The Arkansas Game and Fish Commission knew it was onto something when thousands of people went on Facebook to watch a snake eat lunch.
Through its new, Virtual Nature Center, the AGFC has gone online to bring its message of outdoor recreation and education to an audience largely held captive by the coronavirus pandemic.
With people self-isolating and social distancing, and its 10 nature and education centers closed to the public because of the pandemic, the AGFC used its free time to create the center, which can be found at AGFCNatureCenter.com.
“It’s a different vehicle for spreading conservation education messaging out there,” said Spencer Griffith, AGFC marketing director.
The AGFC’s staff of wildlife educators use the virtual center to offer video segments in seven categories: Behind the Scenes, Creature Feature, Nature Craft, Outdoor Skills, Recipes, Scenic Spotlight and Story With a Critter.

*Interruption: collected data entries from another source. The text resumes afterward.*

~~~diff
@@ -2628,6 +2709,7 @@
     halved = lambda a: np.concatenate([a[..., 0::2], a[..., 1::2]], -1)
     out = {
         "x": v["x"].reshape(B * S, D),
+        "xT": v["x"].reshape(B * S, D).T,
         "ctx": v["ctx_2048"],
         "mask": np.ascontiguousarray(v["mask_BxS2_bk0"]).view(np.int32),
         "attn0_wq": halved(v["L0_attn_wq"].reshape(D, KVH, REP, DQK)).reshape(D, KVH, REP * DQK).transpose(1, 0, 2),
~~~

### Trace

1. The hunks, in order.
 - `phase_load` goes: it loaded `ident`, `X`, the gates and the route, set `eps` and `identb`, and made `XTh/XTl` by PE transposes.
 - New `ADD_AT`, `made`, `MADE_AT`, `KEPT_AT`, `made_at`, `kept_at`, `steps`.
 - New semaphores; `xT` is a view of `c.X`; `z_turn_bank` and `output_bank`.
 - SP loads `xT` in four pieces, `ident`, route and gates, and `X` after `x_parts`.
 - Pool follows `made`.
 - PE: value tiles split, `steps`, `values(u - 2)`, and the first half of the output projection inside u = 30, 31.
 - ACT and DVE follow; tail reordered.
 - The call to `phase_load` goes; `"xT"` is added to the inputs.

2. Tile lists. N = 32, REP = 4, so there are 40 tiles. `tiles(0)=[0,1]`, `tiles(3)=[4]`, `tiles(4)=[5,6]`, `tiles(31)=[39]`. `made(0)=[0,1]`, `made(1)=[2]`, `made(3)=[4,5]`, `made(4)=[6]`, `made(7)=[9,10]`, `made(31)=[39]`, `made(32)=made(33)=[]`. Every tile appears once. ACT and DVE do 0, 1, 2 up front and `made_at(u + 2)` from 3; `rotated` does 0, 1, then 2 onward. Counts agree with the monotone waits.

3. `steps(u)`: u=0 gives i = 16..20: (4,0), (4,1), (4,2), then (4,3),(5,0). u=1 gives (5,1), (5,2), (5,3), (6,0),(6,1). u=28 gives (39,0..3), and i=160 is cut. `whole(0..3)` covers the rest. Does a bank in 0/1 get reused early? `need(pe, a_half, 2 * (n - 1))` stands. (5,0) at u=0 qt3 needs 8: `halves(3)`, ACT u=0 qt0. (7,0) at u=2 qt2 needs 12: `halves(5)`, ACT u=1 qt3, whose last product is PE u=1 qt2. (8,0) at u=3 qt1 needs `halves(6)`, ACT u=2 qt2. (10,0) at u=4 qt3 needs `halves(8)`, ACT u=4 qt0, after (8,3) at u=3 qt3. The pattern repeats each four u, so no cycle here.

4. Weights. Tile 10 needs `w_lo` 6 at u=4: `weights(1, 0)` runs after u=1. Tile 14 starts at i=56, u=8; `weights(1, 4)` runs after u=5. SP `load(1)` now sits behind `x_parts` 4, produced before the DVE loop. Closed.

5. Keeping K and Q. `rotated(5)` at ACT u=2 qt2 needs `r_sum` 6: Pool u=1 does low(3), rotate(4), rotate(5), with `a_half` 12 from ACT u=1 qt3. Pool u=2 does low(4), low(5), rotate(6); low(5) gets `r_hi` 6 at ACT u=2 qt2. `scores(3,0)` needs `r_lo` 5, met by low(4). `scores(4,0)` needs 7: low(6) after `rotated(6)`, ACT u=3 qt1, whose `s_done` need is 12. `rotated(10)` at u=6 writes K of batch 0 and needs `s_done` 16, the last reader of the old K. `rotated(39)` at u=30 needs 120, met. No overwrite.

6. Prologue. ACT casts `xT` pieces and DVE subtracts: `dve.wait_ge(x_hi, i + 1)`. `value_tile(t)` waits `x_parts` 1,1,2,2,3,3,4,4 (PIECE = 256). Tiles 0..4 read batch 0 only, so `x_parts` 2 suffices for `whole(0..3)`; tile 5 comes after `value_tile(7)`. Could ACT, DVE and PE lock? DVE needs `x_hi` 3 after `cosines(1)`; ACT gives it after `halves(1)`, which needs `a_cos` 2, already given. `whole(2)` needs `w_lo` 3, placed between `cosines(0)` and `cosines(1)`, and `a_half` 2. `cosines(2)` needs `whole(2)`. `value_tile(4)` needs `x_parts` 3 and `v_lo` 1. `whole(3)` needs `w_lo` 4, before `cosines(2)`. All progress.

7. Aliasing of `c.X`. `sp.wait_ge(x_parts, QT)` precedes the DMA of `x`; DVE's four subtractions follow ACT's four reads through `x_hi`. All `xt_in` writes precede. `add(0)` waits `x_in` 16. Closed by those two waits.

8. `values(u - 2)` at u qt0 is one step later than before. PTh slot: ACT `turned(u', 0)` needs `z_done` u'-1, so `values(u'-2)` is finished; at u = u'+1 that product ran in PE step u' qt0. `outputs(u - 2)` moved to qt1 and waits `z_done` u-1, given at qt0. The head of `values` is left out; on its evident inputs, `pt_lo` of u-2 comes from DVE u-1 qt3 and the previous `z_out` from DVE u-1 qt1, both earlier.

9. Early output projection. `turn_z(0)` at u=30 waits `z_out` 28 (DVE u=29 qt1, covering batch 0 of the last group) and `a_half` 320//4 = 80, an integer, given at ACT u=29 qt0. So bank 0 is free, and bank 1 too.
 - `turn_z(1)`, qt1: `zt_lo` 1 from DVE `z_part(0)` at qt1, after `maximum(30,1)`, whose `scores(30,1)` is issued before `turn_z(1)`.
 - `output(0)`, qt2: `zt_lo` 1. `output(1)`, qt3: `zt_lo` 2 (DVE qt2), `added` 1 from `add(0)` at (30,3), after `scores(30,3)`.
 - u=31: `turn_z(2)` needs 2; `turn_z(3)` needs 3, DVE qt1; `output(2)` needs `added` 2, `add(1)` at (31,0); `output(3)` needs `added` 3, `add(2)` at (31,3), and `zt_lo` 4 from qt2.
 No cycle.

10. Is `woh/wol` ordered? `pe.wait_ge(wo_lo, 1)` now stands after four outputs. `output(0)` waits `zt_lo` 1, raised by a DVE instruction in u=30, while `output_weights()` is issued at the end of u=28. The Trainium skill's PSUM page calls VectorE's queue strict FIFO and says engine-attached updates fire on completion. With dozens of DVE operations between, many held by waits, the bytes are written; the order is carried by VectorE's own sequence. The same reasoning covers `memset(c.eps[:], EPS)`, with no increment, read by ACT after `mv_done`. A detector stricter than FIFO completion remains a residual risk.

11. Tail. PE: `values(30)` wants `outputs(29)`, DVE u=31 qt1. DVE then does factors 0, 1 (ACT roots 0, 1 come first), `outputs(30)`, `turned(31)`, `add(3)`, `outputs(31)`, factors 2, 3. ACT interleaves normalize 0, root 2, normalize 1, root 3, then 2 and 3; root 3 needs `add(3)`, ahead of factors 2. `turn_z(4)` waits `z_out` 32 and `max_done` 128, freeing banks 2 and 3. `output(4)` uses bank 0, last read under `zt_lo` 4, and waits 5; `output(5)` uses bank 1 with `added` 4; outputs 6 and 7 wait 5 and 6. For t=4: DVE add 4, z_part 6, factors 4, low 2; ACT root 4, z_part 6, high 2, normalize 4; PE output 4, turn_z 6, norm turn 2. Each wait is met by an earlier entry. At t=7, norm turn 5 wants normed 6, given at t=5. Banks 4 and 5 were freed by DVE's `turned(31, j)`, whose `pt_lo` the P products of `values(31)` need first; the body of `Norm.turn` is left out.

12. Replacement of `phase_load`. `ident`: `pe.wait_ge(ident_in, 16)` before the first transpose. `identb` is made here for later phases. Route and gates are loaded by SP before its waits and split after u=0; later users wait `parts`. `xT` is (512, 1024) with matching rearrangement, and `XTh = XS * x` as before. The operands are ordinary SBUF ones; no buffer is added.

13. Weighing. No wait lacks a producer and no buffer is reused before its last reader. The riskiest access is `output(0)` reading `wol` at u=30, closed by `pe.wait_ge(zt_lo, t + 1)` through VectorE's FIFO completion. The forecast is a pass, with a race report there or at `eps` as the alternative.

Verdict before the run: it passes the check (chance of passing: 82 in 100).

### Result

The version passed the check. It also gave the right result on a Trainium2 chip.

Calling the concept “edutainment” Griffith noted how educators used to small group or classroom teaching are adapting and in many cases finding a larger audience online. People can learn how the Black Bear population has been reinvigorated, how to find morel mushrooms, craft an Easter egg bird feeder or learn how to make fish and chips from their favorite catch.
“For many of us technology is not really seen as an enemy,” Griffith said. “It’s seen as a vehicle for us to spread and share a conservation message and a lense for people that have some interest to maybe engage and dip their toes.”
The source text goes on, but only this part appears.